Posté sur fr.rec.arts.musique.rock à une époque où les dinosaures existaient encore…

A tous et toutes,

Le cocktail molotov et la mine anti-personnel sont, dit-on, les armes des pauvres et des pays sous-développés. De même, l’insulte est l’argument favori des pauvres en esprit. A lire ce forum régulièrement, il semblerait que les cyber-rockers soient particulièrement courts en neurones ces temps-ci. Pourtant, il y a insulte et insulte. Le discours polémique, s’il est mené avec un minimum d’imagination peut révéler des trésors de poésie trash.

Le rock me semble être un haut lieu d’expression de ce type de discours, aussi l’idée m’est venue (faut-il pas s’emmerder les dimanches…) de lancer un débat, ou plutôt un concours-défouloir de citation des plus belles insultes, des plus vibrants anathèmes et des plus salaces invectives que nous pourrions tous trouver dans nos albums préférés.

Rien à gagner, juste du temps à perdre, avec peut-être l’espoir, à la fin, d’avoir constitué un beau catalogue des perles noires de la poésie urbaine.

Puisque je propose l’idée, autant que je lâche ma première trouvaille.

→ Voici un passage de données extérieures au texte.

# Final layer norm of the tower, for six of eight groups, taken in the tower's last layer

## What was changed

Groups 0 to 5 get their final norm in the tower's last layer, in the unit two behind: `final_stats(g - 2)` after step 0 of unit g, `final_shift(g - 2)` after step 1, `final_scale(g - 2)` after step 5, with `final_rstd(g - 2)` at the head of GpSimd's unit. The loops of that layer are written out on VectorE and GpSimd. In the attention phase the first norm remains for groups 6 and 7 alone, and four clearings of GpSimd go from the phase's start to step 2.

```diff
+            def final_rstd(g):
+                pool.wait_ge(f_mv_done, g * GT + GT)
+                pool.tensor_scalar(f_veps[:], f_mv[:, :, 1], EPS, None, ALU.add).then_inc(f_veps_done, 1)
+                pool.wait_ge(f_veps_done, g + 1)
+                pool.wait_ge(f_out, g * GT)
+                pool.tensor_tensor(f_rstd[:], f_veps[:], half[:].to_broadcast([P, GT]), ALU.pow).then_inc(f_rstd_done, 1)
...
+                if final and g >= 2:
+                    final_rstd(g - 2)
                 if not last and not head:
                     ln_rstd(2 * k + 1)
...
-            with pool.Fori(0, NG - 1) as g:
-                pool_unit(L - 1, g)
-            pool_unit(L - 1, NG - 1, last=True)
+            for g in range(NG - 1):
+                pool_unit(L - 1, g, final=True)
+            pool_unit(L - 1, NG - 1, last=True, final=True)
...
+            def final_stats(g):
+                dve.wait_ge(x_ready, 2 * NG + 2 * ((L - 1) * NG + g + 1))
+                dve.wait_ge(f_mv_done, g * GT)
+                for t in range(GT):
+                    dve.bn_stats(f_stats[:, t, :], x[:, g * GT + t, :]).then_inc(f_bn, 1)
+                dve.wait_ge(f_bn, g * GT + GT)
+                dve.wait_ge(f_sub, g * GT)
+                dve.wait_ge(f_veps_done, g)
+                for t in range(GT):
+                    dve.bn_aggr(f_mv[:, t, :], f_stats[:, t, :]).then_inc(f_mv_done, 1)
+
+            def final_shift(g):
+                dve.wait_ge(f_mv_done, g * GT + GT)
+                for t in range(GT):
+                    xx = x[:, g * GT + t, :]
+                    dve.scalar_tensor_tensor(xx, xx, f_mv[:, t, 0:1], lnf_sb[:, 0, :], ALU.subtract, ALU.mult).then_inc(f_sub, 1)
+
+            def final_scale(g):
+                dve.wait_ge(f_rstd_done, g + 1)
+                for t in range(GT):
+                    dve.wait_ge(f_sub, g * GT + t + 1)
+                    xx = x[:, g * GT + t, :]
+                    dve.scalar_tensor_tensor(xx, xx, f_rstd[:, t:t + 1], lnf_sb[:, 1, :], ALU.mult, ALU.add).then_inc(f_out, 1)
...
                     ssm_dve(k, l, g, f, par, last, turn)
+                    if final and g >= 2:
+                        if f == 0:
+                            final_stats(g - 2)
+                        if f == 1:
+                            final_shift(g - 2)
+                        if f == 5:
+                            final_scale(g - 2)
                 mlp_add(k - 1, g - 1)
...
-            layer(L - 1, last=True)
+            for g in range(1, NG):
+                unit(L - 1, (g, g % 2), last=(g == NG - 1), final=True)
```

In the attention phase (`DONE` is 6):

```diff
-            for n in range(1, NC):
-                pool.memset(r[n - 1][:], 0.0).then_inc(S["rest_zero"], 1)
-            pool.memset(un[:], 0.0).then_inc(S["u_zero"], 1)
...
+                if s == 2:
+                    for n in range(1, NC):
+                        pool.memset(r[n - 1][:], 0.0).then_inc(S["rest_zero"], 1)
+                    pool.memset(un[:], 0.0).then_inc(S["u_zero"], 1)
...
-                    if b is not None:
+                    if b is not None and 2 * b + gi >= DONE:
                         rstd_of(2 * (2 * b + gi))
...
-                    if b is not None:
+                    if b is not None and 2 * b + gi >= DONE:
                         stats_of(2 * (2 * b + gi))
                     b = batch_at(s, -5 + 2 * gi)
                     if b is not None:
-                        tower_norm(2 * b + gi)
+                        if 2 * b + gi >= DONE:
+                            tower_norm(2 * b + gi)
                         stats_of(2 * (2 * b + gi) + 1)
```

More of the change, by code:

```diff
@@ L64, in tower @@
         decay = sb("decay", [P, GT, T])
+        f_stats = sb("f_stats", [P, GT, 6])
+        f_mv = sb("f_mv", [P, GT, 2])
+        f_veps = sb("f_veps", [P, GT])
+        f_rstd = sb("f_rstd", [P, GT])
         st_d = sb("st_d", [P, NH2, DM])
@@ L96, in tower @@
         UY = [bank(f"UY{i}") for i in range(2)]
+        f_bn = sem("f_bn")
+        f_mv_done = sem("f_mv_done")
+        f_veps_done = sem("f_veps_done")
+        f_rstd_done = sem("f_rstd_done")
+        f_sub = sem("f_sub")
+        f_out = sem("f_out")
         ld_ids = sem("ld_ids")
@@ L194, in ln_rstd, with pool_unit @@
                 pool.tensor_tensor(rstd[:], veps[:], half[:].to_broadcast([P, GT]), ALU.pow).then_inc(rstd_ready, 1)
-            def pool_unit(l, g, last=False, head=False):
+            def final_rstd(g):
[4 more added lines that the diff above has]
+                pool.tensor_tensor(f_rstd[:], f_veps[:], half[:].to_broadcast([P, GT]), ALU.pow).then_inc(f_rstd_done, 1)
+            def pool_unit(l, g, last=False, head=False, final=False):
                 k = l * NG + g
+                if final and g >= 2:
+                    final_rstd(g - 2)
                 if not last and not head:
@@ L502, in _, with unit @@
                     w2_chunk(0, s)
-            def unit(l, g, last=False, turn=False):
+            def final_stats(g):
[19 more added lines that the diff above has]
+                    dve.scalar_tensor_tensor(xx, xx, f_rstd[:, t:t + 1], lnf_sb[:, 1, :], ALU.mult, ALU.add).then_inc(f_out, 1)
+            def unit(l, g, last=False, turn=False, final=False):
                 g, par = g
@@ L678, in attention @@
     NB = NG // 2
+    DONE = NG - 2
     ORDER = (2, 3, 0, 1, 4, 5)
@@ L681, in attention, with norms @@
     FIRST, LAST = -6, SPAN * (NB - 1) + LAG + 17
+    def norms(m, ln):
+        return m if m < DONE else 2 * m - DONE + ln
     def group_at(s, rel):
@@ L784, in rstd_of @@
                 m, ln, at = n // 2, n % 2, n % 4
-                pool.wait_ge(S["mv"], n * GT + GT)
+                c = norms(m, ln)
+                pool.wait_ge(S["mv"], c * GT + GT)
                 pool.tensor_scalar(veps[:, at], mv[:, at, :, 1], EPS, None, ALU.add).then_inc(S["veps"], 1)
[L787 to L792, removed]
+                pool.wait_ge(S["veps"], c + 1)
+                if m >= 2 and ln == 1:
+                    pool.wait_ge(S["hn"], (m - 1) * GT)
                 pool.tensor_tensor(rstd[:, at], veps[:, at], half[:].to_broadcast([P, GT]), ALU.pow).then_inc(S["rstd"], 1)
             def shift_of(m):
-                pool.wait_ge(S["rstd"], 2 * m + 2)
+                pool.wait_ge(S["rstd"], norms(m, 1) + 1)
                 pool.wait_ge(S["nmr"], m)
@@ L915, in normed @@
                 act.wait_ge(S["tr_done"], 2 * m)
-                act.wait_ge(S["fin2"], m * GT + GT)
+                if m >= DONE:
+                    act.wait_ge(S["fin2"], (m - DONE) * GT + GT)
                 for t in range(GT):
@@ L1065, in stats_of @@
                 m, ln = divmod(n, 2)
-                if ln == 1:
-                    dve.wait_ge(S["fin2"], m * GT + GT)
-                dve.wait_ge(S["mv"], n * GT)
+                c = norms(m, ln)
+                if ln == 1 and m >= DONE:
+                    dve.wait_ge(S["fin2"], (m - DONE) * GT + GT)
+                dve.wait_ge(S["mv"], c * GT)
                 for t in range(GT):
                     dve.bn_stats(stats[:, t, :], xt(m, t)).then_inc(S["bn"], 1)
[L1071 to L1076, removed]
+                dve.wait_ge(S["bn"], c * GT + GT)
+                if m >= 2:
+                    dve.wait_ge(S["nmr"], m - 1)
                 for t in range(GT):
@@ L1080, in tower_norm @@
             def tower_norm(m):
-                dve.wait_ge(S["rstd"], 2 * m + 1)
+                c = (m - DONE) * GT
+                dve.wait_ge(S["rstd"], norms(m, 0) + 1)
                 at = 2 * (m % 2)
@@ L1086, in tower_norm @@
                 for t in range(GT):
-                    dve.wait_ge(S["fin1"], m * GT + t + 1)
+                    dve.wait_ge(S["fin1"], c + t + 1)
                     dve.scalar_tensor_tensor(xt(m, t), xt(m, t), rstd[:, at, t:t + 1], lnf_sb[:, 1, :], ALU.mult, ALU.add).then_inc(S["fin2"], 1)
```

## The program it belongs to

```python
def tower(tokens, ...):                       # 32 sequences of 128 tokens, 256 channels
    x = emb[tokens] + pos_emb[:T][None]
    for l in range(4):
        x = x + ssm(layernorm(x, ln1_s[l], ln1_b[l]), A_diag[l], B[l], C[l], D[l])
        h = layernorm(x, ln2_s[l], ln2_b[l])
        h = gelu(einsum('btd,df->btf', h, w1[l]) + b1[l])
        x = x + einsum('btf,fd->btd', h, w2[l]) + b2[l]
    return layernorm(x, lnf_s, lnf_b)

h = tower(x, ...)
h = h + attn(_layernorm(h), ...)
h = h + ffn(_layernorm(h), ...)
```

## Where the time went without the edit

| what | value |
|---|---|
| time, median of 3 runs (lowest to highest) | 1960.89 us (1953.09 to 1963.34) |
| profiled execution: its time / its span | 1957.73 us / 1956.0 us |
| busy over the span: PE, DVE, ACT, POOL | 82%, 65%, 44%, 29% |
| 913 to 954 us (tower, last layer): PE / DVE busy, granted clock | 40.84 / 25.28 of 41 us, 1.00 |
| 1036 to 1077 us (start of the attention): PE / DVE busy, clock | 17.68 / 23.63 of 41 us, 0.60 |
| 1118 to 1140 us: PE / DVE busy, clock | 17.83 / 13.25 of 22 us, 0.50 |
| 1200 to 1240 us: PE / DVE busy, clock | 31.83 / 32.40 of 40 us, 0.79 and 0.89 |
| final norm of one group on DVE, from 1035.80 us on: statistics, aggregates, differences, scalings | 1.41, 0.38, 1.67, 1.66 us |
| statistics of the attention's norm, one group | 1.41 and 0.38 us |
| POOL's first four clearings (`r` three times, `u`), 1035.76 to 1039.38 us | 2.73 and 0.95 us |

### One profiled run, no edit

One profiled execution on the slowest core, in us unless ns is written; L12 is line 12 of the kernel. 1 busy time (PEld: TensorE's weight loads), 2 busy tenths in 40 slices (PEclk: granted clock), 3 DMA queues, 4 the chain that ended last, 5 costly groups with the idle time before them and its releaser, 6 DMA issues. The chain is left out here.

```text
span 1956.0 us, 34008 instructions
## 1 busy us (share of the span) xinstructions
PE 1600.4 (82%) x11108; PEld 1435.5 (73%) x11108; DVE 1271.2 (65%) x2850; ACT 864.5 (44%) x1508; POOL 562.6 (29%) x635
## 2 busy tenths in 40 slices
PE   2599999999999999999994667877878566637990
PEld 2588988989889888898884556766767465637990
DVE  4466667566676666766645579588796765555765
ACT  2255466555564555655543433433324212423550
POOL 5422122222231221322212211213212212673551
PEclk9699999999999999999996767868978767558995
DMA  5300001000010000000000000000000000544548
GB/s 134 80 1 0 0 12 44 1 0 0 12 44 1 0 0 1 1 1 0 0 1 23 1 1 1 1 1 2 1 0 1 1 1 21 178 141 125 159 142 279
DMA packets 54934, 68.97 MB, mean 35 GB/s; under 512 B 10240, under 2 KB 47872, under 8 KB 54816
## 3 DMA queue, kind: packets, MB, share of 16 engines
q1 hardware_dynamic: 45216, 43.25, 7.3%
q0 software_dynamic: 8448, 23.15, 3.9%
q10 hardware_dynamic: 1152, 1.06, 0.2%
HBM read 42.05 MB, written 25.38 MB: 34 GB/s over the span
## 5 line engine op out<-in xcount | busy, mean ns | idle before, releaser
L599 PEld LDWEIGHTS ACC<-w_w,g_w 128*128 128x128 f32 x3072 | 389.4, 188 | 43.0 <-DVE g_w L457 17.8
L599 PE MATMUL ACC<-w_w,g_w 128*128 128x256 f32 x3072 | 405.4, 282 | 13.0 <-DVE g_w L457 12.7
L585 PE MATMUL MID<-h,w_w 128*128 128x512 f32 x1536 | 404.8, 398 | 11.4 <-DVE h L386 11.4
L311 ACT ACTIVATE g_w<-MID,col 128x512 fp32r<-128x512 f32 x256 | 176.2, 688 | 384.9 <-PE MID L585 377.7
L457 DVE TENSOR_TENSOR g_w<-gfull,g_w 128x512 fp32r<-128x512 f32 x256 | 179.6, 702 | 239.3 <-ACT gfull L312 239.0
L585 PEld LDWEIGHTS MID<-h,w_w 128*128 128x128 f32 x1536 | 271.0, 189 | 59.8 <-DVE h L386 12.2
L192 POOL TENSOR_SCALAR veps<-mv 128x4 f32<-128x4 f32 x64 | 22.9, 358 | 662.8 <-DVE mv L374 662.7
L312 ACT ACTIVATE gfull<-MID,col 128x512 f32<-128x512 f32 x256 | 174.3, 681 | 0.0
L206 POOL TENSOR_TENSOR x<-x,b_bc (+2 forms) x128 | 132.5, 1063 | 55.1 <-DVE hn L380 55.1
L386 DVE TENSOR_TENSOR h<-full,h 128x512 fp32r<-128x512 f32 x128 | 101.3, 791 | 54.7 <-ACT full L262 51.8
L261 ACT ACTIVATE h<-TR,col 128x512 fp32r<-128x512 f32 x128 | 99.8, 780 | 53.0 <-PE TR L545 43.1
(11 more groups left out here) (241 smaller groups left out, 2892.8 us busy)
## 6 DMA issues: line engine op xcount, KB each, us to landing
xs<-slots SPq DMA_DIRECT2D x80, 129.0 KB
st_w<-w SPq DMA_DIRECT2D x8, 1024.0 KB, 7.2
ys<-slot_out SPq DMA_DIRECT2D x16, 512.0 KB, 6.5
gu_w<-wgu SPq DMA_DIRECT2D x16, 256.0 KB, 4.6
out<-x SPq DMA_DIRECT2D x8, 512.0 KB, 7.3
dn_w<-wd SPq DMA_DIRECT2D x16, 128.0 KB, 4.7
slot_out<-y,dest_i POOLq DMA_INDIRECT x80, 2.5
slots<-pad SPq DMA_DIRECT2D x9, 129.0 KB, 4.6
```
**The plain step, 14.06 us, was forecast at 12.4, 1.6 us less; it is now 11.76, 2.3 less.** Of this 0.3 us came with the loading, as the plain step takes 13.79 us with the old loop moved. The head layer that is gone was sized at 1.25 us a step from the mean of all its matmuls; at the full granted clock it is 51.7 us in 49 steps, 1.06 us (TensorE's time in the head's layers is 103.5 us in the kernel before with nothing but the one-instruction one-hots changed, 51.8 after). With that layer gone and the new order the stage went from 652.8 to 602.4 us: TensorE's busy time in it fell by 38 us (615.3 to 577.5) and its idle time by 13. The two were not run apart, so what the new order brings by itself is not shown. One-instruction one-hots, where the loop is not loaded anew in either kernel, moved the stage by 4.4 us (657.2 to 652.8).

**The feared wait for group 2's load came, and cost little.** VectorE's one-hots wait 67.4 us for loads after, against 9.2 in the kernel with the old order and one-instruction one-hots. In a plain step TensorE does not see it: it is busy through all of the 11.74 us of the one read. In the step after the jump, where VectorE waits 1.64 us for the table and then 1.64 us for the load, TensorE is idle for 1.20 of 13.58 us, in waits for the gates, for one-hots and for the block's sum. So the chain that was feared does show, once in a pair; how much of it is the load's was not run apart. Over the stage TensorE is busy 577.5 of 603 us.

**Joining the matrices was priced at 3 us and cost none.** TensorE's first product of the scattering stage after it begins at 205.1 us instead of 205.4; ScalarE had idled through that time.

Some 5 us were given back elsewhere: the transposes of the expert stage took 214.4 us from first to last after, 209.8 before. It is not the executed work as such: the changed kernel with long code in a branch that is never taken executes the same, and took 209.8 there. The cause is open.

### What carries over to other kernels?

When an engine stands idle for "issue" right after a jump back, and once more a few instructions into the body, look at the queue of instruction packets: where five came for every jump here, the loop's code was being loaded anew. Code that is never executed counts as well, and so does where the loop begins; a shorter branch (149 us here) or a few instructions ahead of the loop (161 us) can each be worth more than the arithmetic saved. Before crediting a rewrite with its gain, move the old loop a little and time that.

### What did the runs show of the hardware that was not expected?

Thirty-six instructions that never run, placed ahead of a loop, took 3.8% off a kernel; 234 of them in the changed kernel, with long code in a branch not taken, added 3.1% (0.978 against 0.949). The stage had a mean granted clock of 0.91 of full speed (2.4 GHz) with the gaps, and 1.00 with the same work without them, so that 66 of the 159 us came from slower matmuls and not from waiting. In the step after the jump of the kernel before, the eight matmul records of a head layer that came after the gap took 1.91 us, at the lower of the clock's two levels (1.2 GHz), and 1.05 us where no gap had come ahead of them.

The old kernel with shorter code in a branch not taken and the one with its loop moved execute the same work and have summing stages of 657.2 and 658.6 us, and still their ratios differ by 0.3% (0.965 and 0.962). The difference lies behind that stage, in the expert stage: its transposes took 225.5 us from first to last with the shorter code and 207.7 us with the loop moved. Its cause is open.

Celle-ci remonte au bon vieux temps du french-punk des early 80’s, et de l’un de ses héros. J’ai nommé l’apocalyptique, l’acide, l’emphatique… et le méconnu : Alain Z Kan ! Dans l’album « Parfum de nuit », dans la chanson « Schwartz market », j’ai trouvé ceci que je ne résiste pas à citer longuement pour que, même sans la musique, vous puissiez vous imprégner du contexte (éloignez les âmes sensibles, les puritains et les enfants, svp) :

« Hé toi ! gros pédé, ne ris pas ! regarde ! regarde ta famille innombrable qui s’avance. Ta belle famille de rats ! Prépare ton cul ! Ton frère, ce monstre à l’allure sage que la justice n’a pas encore surpris va enfin t’enculer, salopard ! Déjà tu jouis, l’idée seule de te faire baiser gonfle ta queue répugnante ! Bientôt tu sentiras ses dents te fouiller les intestins. Tu crèveras de douleurs affreuses. « Pas de pitié sans une sorte de conscience appliquée disait Artaud ». Ton frère rat a de la conscience appliquée. Un flux de sang te gonflera la gorge. Alors il te plantera l’embout à poppers dans le nez.

VAS-Y ! SNIFFE ET CREVE ! MORNE PISSOIR ! HANGAR A MERDE ! »

C’est autre chose que NTM, non ? Pas loin du Céline des grands jours ou d’un Burroughs sous LSD. Puisque j’en suis là, quelqu’un sait-il ce qu’est devenu Alain Z Kan après ses deux albums-brûlots ? A-t-il encore déversé ses anathèmes, néologismes et autres barbarismes à la face du monde ? Ou est-il mort devant l’indifférence d’un public d’avance acquis aux anglicismes proprets de la variété-pop-chic à la française ?

Allez ! Au boulot flasques cyber-rockers ! Fouillez vos bacs à la recherche de perles de fiel, et enflammez ce forum avant qu’il ne sombre dans la naphtaline !

Non mais !

[N’ayant reçu nulle réponse satisfaisante, je me répondis ceci :]

A tous et toutes,

Mon petit jeu ne semble guère inspirer les foules. Dimanche apathique pour cyber-rockers neurasthéniques ou incurable incapacité à exprimer autre chose que des lieux communs ? Flemme d’aller fouiller ses bacs ? Difficultés à déchiffrer les paroles sur ces bons vieux vinyls ? Tout espoir n’est pas perdu car voici… le retour de l’insulte, des anathèmes et autres invectives !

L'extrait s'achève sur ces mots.